Nucleotide BLAST

Функция и таксономия нуклеотидной последовательности

Для анализа была взята консенсусная последовательность из практикума 6.

Средством для определения функции и таксономии был выбран blastn, так как об исследуемой последовательности неизвестно ничего, и требуется предположить вид и функцию последовательности. Для этого нужно искать сколько-нибудь похожие гомологи. blastx и tblastx использовать нельзя, так как неизвестно, транслируется ли данная последовательность.

Были использованы общие параметры алгоритма по умолчанию: Max target sequences: 100, Expect threshold: 0.05, Word size: 11. Параметры вычисления счета выравнивания также были оставлены по умолчанию: совпадение: 2, несовпадение: -3, открытие инделя: 5, продолжение: 2. База данных: Nucleotide collection (nr/nt). Выдача доступна по ссылке.

Функция

Действительно, последовательность не кодирует какой-либо из белков. Согласно выдаче BlAST она однозначно определяется как фрагмент гена 18s рРНК (все находки).

Таксономия

Среди наиболее вероятных гомологов выделяются выравнивания, имеющие похожий счет и идентичность, с последовательносями из Pharyngocirrus tridentiger (две самых лучших находки для вида, четыре - для рода) и Saccocirrus sp. (21 находка) Таким образом, однозначно род и вид установить не удается, а семейство однозначно определяется как Saccocirridae (25 находок).

Гены белков в неаннотированной нуклеотидной последовательности

Для исследования был выбран контиг LNAT02000021.1 из генома большой панды (Ailuropoda melanoleuca) из практикума 7. В качестве средства для поиска гомологов был использован blastx, так как требуется найти гены, кодирующие реальные белки. По этой же причине поиск был осуществлен в базе данных Swiss-prot.
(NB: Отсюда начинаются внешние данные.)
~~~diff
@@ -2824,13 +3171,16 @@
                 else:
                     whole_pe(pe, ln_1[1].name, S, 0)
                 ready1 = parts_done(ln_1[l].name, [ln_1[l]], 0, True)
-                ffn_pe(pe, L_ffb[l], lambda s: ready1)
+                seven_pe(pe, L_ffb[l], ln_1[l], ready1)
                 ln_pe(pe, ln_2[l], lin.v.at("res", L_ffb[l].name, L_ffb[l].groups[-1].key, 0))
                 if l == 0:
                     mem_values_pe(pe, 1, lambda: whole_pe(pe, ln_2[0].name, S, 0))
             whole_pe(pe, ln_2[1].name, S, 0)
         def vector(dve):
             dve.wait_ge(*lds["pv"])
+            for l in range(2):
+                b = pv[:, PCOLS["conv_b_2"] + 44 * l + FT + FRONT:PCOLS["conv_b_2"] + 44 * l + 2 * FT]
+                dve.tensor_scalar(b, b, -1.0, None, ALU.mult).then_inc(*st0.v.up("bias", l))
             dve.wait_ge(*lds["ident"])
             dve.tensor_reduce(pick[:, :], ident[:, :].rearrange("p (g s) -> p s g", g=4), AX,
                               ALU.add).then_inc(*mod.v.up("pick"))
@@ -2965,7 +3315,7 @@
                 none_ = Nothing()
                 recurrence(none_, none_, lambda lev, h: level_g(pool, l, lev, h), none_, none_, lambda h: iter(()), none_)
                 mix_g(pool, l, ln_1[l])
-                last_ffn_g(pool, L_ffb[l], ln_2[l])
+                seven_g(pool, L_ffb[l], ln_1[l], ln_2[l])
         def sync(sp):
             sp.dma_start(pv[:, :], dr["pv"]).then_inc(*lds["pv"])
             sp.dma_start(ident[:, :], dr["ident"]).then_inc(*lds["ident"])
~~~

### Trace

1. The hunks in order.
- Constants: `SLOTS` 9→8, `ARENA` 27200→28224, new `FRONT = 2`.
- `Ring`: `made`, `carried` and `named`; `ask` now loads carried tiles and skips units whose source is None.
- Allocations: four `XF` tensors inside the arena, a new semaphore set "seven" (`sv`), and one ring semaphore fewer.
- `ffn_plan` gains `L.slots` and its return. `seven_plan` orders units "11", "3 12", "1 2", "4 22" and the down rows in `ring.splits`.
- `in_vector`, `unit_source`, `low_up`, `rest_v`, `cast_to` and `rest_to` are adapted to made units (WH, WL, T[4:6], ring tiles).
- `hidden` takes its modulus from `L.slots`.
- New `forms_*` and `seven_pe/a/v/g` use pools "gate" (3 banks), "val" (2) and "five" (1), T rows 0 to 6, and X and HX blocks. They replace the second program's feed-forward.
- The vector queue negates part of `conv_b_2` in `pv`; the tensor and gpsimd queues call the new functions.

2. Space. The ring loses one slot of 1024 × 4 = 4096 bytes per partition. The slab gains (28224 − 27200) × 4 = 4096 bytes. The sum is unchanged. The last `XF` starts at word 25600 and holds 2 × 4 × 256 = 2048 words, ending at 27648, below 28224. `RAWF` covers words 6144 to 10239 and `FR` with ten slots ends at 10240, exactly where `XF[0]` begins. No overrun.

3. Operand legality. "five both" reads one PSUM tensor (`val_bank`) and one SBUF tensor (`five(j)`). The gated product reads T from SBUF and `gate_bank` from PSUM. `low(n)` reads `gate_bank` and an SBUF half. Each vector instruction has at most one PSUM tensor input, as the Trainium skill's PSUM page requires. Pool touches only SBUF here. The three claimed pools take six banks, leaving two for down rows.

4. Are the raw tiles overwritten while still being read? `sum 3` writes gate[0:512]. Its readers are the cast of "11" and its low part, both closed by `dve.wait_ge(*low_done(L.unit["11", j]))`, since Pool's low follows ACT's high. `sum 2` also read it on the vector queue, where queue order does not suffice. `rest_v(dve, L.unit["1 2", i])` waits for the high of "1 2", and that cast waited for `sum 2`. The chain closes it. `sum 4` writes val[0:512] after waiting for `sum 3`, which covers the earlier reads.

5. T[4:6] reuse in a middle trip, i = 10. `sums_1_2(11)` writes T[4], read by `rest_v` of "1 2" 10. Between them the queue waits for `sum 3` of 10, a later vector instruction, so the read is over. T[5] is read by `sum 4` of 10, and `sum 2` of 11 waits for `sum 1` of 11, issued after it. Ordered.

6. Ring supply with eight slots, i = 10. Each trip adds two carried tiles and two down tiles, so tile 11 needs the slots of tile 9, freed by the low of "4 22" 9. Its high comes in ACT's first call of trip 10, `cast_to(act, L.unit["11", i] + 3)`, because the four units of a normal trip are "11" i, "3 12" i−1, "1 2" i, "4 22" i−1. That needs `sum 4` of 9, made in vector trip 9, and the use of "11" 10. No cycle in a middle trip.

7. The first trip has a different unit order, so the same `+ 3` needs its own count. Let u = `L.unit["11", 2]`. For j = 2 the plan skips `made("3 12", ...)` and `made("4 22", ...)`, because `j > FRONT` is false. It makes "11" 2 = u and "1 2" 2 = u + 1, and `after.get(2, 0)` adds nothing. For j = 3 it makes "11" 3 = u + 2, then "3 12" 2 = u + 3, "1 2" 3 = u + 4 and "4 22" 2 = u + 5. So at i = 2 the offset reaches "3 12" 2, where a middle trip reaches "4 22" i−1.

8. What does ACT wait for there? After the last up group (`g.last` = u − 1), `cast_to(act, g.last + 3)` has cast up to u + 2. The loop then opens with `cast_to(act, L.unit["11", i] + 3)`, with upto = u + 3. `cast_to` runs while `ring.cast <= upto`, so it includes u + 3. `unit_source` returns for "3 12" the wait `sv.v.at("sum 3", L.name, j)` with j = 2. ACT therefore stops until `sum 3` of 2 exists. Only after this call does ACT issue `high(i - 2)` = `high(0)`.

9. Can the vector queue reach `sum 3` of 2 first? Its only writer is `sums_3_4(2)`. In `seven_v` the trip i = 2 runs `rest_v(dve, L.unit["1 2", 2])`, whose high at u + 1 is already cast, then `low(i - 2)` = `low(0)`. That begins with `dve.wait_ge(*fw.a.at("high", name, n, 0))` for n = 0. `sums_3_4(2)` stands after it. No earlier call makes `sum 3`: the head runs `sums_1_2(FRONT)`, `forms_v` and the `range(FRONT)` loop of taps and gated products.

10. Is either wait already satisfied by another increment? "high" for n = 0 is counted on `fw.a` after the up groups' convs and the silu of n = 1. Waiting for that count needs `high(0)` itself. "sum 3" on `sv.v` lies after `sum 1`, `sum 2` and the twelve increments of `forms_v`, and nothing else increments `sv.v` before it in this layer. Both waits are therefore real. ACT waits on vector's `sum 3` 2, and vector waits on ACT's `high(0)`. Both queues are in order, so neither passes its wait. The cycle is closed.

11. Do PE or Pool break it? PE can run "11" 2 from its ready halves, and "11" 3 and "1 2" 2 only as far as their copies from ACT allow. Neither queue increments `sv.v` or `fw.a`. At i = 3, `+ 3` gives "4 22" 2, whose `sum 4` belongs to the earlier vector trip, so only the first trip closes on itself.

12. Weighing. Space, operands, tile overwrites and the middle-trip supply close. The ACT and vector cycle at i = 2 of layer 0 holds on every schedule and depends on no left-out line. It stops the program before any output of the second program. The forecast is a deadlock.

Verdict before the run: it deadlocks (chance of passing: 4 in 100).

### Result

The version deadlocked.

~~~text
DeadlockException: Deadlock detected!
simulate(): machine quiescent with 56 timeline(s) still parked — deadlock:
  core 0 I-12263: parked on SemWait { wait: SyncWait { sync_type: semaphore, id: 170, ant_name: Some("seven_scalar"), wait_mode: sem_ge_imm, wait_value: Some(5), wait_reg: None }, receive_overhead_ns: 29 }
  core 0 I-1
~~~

Параметры алгоритма были оставлены по умолчанию, так как выглядели оптимальными по времени выполнения запроса для такого большого контига (примерно 35 килобаз). Параметры алгоритма: Max target sequences: 100, Expect threshold: 0.05, Word size: 6, матрица: BLOSUM62, открытие инделя: 11, удлинение инделя: 1. С выдачей для запроса можно ознакомиться по ссылке.

В выдаче было всего три находки, лучшие две из которых однозначно указывали на ретротранспозон, относящийся к днинным диспергированным элементам (long interspersed elements, LINEs), конкретно LINE-1 retrotransposable element ORF2 protein. Третья указывала на белок-гомолог той же обратной транскриптазы.

Карта локального сходства гомологичных хромосом двух бактерий

Были выбраны геномы Sinorhizobium meliloti (NC_020528.1) и Sinorhizobium fredii (NZ_CP029451.1).

Для построения точечного графика был использован megablast со следующими параметрами: Expect threshold: 0.01, Word size: 16, Match/Mismatch Scores: 1/-2, Gap Costs: Linear.

Из графика видно, что на сравнительно небольшом участке в середине (1650-1900 K) произошли, скорее всего, две инверсии, а также четыре вставки или делеции. Разрыв прямой линии в начале (0-400 K) означает лишь то, что последовательности кольцевых геномов начинаются с разных участков. Смещение в районе 1050 К означает вставку или делецию участка размером примерно 100 К. Разрывы означают негомологичные участки, где могут находиться, учитывая их размер, например, геномные острова. Однако для подтверждения таких гипотез все же стоит хотя бы проверить GC-состав. На графике наблюдается интенсивный шум, который указывает на большое эволюционное расхождение между рассмотренными видами.